Kimberly-Clark and Relivit bring nappy recycling to Australia


Thursday, 18 December, 2014

Australia currently produces 450,000 tonnes of disposable nappies and other absorbent hygiene waste each year - enough to fill the MCG stadium twice over. Now, Huggies nappy manufacturer Kimberly-Clark Australia is partnering with start-up company Relivit to recycle this waste for the first time in Australia.

Kimberly-Clark will send manufacturing waste from its Huggies Nappy Mill in south-west Sydney to Relivit, whose business model and technology allows over 95% of disposable nappies, as well as female hygiene and adult incontinence products, to be diverted away from landfill. In addition, an exclusive partnership with the Huggies brand will give consumers the option to recycle their hygiene waste.

Jacquie Fegent-McGeachie, head of sustainability and corporate affairs at Kimberly-Clark Australia & New Zealand, said the company has been working hard for years to allow its products to be recycled post use and is therefore “thrilled to be supporting Relivit in establishing Australia’s first absorbent hygiene waste facility”.

“We believe that Relivit’s business model, which is set to make recycling absorbent hygiene waste cheaper than landfill, will be a game changer for waste management in Australia,” she added. “Relivit has the technology to recover the materials from absorbent hygiene products post-use and will help to address landfill.”

Relivit has worked to secure a site on the south coast of NSW that will service from Newcastle and the Lower Hunter through the Central Coast and Sydney, down to Wollongong and the Southern Illawarra. The company’s managing director, Mark Dunn, explained that with Kimberly-Clark “joining our other partners Initial Hygiene and Bunzl Outsourcing Services, we’re hoping to secure the final piece of funding needed to start building our first facility in NSW”.
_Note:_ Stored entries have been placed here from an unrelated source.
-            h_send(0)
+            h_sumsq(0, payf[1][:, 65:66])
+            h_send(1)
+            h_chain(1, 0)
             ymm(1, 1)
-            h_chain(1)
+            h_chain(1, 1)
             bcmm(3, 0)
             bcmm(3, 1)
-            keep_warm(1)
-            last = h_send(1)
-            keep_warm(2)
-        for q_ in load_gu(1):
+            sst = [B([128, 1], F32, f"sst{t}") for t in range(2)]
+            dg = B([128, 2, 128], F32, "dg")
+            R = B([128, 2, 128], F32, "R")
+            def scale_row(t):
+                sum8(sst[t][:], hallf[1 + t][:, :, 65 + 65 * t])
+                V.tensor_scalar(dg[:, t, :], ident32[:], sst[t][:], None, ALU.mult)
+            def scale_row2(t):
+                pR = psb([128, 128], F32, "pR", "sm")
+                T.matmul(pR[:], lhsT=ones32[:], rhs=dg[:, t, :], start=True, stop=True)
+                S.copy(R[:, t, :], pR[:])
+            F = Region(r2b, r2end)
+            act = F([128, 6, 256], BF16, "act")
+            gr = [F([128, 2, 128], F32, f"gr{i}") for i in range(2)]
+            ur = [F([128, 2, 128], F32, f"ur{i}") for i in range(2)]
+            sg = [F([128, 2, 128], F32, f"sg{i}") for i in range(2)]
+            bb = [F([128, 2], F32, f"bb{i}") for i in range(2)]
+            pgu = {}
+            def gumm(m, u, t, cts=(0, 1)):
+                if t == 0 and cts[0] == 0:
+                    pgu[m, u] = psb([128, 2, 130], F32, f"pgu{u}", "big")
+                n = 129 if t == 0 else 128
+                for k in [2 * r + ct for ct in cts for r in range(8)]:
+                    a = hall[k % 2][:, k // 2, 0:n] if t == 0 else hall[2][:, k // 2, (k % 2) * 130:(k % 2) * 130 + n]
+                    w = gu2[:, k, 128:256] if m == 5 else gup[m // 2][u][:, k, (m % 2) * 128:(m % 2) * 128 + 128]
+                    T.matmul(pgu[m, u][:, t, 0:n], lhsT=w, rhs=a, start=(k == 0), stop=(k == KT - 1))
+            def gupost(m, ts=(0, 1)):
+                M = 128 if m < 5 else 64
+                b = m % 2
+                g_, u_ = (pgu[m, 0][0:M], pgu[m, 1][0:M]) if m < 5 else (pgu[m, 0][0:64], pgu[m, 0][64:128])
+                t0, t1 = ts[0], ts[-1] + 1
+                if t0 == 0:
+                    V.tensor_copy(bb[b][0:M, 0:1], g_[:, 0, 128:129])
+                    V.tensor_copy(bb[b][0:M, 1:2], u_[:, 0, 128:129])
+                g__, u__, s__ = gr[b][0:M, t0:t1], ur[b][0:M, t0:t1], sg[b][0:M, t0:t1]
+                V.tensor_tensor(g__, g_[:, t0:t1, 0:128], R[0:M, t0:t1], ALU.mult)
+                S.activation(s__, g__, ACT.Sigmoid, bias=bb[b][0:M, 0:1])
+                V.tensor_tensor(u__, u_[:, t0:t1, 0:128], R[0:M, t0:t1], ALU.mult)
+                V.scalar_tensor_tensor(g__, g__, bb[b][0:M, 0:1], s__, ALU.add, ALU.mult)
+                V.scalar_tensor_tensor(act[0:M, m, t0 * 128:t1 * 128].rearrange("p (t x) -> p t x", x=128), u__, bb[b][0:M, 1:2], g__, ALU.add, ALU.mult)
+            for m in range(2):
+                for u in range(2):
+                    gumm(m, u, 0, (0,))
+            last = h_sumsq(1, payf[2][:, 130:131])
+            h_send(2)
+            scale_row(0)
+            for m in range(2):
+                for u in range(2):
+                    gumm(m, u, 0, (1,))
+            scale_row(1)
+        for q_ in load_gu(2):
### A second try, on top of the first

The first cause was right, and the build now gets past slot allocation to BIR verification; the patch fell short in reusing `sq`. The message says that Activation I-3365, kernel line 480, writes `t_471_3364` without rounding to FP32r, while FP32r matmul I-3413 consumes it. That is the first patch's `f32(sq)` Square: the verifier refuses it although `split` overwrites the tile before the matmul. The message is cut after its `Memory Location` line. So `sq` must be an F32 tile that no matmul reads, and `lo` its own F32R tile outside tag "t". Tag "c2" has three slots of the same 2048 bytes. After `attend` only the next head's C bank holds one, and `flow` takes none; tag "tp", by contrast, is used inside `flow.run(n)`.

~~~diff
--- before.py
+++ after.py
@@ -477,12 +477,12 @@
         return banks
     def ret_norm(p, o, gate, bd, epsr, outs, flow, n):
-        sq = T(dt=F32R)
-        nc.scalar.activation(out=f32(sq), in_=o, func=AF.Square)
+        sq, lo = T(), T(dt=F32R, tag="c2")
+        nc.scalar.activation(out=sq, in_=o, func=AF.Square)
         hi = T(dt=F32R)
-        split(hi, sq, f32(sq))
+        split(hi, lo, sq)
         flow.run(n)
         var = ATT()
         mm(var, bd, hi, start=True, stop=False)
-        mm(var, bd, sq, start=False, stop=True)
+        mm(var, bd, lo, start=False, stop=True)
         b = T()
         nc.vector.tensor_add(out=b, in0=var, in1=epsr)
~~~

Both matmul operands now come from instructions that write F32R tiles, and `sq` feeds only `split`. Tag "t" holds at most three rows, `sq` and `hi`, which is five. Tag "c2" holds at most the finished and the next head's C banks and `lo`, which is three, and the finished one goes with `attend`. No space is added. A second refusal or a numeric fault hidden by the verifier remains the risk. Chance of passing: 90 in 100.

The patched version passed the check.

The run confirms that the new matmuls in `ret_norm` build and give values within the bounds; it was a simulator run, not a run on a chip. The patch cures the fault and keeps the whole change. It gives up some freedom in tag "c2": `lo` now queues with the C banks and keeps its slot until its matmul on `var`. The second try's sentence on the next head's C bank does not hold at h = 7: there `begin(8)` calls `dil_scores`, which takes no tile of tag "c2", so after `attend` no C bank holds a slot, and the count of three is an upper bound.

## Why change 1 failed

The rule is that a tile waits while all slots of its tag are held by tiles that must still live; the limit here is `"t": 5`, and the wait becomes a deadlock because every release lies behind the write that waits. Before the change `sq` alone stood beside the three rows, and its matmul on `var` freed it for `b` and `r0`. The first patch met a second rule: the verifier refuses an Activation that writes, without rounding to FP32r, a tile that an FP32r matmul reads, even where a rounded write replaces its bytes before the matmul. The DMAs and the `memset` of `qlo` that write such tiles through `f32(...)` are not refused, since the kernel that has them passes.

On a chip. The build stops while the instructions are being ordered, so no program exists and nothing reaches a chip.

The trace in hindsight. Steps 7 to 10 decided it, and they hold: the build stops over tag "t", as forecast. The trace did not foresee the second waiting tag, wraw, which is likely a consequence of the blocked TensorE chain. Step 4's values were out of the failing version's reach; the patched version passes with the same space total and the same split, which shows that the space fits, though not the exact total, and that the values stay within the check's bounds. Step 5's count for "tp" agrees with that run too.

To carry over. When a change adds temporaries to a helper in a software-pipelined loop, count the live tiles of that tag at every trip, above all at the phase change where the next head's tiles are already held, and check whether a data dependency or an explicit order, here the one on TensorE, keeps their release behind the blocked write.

Once the targeted capital investment has been secured, Relivit’s plant will recover the paper fibre, plastic and super absorbent polymer (SAP) contained in absorbent hygiene waste to be used to manufacture new products such as park benches, building materials and more. Dunn said the initiative will “allow us to create 70 new, sustainable jobs, divert tens of thousands of tonnes of waste from landfill and reclaim millions of dollars’ worth of materials”.